This worklet disables the print spooler service on domain controllers and disables it from running at startup. You can run it against any group that contains domain controllers and it will only target the DCs.



Note: More information has come out that this might affect all servers - not just DCs. I modified my original evaluation with the option of checking all servers (not just DCs). If you want to run this against all servers, just remark out the first If…Statement and un-remark the second one.



Evaluation:



$svcName = "Spooler"

$svcRunning = Get-Service -Name $svcName



# Used for the domain controller check

$dc = Get-ADDomainController



# Used for the server check

$compConfig = Get-WmiObject -Class Win32_ComputerSystem

$role = $compConfig.DomainRole

$serverRole = @(2,3,4,5) # 2 = Standalone Server, 3 = Member Server, 4 = Backup DC, 5 = Primary Domain Controller



# Check if system is a domain controller (or server) and if the Print Spooler service is running. If so, exit 1 to remediate.
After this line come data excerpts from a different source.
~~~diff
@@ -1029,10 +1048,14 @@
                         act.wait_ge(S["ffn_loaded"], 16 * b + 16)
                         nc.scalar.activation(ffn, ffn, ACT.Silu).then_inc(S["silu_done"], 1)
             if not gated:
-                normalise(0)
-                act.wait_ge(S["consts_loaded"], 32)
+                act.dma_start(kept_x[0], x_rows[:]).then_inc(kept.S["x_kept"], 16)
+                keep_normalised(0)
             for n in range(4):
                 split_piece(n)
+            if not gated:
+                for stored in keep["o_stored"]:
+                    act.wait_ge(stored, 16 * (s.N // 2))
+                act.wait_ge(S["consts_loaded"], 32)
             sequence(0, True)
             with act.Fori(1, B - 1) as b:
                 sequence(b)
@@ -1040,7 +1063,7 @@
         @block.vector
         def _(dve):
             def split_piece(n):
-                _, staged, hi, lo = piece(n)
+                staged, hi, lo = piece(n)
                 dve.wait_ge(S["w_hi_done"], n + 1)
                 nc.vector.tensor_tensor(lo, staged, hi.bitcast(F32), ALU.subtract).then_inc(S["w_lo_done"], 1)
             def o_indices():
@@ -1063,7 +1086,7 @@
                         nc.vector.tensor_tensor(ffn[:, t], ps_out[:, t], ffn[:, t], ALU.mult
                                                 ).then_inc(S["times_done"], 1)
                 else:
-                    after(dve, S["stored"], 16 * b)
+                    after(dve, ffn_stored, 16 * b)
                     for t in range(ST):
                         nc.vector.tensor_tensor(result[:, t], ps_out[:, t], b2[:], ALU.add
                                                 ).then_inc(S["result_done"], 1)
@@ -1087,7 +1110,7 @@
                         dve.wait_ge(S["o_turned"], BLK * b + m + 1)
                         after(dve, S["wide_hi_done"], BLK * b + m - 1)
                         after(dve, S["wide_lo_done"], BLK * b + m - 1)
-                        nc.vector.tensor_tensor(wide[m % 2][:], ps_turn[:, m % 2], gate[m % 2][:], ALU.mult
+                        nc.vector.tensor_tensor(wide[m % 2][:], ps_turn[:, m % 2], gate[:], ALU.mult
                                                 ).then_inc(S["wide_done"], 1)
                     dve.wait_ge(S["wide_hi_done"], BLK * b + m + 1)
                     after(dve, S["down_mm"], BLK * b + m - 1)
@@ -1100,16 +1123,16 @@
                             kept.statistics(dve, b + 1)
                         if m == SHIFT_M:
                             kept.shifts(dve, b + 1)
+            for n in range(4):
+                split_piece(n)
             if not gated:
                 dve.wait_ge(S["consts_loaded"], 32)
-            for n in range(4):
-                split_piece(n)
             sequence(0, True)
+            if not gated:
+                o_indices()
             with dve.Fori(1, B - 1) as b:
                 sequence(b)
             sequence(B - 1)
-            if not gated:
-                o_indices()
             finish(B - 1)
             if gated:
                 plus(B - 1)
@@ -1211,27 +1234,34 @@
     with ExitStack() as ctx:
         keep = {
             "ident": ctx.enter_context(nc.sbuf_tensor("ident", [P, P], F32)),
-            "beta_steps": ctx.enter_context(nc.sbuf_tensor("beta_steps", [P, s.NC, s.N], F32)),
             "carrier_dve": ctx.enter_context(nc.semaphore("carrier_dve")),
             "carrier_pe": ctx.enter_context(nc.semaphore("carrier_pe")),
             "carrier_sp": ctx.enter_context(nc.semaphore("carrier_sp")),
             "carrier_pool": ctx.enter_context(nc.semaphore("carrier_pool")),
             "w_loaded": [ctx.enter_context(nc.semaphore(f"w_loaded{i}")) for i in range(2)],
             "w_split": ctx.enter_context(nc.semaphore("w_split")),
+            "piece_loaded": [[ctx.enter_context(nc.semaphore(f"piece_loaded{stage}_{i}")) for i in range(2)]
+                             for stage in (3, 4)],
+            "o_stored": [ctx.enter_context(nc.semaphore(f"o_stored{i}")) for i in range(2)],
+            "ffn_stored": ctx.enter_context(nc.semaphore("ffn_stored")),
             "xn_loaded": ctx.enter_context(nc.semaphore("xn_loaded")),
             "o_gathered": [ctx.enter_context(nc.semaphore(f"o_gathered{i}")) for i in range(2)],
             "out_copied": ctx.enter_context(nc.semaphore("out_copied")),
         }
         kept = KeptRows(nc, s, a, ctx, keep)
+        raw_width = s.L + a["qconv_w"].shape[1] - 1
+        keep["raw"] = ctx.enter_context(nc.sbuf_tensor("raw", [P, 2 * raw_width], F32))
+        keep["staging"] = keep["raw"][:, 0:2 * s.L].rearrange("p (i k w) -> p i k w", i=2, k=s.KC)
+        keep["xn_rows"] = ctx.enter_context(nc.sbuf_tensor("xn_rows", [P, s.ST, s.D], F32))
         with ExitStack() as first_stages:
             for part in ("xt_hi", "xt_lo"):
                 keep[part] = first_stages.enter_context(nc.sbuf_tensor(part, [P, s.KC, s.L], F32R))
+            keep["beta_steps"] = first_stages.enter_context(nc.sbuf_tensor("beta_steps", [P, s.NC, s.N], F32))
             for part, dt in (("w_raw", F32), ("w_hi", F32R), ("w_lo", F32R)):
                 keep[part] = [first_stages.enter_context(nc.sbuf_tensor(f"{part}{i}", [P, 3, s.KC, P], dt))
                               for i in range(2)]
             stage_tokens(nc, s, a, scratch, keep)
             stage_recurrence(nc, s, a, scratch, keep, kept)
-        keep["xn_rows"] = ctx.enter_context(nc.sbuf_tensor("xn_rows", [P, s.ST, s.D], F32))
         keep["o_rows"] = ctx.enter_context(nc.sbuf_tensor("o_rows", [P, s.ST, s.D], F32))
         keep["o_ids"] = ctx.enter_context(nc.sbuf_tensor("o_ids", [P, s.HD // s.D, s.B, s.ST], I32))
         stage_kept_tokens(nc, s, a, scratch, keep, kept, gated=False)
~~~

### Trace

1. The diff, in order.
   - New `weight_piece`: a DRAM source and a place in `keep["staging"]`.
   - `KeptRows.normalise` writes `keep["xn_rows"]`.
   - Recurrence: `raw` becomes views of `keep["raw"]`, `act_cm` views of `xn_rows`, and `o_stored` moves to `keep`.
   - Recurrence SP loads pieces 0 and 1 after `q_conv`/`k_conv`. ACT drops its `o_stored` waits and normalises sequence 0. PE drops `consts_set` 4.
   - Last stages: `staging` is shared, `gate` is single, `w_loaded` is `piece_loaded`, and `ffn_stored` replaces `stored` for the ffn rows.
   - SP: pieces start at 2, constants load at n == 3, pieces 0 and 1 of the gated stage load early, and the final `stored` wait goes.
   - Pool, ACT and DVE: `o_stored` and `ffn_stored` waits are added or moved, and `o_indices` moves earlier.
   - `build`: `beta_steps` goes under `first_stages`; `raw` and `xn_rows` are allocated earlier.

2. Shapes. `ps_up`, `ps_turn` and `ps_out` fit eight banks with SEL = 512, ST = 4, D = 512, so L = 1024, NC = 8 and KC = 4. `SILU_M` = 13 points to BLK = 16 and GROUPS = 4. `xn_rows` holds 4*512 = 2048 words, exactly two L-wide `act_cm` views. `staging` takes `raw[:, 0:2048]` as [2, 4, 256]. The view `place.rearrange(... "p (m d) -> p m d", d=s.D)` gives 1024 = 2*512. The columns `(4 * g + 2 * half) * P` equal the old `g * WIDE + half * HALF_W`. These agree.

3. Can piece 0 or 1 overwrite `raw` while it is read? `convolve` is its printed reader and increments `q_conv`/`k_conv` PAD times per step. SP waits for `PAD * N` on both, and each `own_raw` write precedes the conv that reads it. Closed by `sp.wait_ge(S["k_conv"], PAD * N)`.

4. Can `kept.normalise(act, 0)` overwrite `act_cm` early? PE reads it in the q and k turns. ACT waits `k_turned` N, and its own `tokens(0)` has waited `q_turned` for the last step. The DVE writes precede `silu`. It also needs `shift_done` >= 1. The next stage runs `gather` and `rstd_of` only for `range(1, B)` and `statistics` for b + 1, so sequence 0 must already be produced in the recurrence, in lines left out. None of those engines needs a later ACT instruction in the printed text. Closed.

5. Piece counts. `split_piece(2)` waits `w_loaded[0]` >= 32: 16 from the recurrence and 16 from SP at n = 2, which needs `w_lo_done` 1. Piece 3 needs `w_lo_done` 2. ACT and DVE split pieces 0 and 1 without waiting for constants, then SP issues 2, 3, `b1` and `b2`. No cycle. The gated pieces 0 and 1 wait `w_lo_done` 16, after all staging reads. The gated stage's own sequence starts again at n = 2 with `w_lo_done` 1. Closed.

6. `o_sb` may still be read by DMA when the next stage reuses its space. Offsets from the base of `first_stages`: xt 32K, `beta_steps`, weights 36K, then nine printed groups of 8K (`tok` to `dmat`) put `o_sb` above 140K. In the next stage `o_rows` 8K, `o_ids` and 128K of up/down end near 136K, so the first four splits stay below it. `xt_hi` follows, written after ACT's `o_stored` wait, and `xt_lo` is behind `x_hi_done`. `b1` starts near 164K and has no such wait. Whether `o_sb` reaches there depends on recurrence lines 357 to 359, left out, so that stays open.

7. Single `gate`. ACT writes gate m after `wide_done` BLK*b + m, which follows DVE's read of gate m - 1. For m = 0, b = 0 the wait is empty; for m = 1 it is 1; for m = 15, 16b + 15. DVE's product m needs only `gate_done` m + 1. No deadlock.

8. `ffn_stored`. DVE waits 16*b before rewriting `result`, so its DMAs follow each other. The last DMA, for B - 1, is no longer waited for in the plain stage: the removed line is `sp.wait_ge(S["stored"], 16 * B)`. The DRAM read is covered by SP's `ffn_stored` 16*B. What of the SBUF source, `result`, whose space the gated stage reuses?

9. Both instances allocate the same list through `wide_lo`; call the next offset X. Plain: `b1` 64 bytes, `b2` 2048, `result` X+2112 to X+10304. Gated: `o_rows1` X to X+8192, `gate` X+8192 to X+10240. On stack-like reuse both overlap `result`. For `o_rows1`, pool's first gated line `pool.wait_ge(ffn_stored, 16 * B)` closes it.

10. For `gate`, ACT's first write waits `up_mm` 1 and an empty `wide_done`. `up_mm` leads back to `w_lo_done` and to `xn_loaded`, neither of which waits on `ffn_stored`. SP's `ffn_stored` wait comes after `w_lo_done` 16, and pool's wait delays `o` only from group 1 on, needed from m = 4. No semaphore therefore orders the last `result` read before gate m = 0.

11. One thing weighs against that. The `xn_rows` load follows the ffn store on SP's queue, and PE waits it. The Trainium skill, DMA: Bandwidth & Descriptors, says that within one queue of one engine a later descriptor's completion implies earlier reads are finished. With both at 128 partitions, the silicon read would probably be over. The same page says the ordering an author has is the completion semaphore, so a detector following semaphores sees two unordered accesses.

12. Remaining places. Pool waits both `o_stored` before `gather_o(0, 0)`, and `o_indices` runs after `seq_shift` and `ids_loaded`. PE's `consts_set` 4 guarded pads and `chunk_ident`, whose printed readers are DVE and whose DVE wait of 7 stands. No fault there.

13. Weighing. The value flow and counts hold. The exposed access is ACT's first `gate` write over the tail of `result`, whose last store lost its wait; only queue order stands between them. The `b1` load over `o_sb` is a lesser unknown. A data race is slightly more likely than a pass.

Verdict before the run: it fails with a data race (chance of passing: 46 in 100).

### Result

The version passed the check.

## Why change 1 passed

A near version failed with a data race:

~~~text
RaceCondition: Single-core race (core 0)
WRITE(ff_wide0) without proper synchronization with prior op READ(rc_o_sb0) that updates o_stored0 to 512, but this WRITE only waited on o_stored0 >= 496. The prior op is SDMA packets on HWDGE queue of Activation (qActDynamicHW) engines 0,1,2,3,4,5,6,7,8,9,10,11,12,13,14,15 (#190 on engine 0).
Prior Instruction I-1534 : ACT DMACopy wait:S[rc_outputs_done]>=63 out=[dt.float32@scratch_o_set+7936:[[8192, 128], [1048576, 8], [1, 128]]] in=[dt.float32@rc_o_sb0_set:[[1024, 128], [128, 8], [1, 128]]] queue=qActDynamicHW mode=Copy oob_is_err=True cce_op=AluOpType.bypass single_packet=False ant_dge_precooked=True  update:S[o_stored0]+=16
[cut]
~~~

### Use this If statement if you only want to check domain controllers ###

If ($dc) {



### Remark out the above If statement and un-remark this one if you want to check all servers ###

# If ($role -in $serverRole) {



If ($svcRunning.Status -eq 'Running') {

Exit 1

}

}

Exit 0



Remediation:



$svcName = "Spooler"



# Stop the Print Spooler service and disable it from running at system startup

Stop-Service -Name $svcName

Set-Service -Name $svcName -StartupType Disabled

Nice Write-up @Tony ! It is worth noting that current information suggests this attack can take place on anything that uses the Printer Spooler service. In the evaluation script, I just commented out the DC part and am running it against our server groups currently.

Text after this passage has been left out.